• _TASK TO COMPLETE_
From the entries that follow, copy exactly the lines beginning at the line holding "- A wait for" and continuing through the line holding "No wait holds".

·····

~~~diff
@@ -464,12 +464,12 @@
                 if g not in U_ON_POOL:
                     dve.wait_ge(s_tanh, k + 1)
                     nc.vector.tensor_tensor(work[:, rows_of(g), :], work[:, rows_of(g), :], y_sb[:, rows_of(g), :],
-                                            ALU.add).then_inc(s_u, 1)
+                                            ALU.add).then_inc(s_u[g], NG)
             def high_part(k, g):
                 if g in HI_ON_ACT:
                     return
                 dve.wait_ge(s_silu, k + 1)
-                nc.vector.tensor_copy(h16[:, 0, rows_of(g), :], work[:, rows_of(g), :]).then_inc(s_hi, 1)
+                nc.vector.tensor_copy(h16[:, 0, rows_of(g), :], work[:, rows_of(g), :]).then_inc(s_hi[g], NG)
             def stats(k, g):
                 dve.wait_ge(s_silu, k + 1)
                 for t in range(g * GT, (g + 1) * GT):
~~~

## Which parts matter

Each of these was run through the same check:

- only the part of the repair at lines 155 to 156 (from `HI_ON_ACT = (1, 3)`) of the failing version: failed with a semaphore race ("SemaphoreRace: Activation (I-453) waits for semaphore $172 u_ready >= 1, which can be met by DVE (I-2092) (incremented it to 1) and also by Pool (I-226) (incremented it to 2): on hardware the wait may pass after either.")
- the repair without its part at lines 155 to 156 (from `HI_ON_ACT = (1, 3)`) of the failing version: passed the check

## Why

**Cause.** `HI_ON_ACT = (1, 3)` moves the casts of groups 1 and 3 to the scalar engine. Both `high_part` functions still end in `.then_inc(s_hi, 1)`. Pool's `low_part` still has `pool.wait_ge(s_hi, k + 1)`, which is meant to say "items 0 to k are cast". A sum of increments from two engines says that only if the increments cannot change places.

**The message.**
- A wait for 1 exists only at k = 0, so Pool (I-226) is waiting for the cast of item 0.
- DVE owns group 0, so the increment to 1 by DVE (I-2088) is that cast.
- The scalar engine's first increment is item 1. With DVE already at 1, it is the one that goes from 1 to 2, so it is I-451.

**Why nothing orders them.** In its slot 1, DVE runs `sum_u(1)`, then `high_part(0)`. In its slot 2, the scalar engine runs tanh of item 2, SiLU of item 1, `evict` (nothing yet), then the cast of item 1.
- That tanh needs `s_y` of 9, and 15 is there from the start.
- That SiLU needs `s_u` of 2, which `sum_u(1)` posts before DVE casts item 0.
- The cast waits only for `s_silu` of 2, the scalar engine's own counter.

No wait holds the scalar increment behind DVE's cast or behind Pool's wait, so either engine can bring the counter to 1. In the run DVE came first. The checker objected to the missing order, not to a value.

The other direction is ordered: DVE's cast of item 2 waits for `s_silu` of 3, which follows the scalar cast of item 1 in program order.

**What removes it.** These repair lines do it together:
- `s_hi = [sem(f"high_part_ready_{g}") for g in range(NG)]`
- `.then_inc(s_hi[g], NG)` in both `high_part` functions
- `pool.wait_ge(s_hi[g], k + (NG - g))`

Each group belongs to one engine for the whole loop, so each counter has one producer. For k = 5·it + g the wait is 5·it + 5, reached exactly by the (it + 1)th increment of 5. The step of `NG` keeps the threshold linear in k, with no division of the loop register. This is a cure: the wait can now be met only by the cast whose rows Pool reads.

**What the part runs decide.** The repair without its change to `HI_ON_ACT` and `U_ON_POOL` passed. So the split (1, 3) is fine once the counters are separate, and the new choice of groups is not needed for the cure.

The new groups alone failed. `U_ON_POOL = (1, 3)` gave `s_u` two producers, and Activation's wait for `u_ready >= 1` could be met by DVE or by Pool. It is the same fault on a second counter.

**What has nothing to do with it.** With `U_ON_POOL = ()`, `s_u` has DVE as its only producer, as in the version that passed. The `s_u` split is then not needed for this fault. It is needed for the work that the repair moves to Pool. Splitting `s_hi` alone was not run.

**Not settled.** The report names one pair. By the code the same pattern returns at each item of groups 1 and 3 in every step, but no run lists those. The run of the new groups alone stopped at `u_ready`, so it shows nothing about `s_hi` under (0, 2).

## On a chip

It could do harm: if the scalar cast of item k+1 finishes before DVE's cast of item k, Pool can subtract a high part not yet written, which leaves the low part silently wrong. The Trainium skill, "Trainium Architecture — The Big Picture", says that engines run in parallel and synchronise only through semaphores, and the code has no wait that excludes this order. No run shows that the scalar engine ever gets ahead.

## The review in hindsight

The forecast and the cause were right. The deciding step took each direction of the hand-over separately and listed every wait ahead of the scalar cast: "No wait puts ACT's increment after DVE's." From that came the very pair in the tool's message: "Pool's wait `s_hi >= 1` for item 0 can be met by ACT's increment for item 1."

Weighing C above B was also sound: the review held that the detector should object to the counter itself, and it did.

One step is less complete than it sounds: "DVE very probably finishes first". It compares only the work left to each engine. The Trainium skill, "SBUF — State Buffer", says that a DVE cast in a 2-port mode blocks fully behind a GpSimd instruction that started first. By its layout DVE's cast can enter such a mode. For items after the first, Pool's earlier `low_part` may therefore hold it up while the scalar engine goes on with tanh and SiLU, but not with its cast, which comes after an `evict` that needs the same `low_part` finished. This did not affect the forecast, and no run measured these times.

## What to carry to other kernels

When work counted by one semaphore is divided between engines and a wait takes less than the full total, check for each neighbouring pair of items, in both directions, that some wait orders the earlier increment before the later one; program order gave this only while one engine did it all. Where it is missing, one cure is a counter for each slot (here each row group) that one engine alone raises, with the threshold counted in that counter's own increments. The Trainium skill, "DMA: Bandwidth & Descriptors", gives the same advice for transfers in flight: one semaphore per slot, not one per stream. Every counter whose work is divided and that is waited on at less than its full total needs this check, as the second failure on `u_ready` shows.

·····

• _TASK OUTPUT_
- A wait for 1 exists only at k = 0, so Pool (I-226) is waiting for the cast of item 0.
- DVE owns group 0, so the increment to 1 by DVE (I-2088) is that cast.
- The scalar engine's first increment is item 1. With DVE already at 1, it is the one that goes from 1 to 2, so it is I-451.

**Why nothing orders them.** In its slot 1, DVE runs `sum_u(1)`, then `high_part(0)`. In its slot 2, the scalar engine runs tanh of item 2, SiLU of item 1, `evict` (nothing yet), then the cast of item 1.
- That tanh needs `s_y` of 9, and 15 is there from the start.
- That SiLU needs `s_u` of 2, which `sum_u(1)` posts before DVE casts item 0.
- The cast waits only for `s_silu` of 2, the scalar engine's own counter.

No wait holds the scalar increment behind DVE's cast or behind Pool's wait, so either engine can bring the counter to 1. In the run DVE came first. The checker objected to the missing order, not to a value.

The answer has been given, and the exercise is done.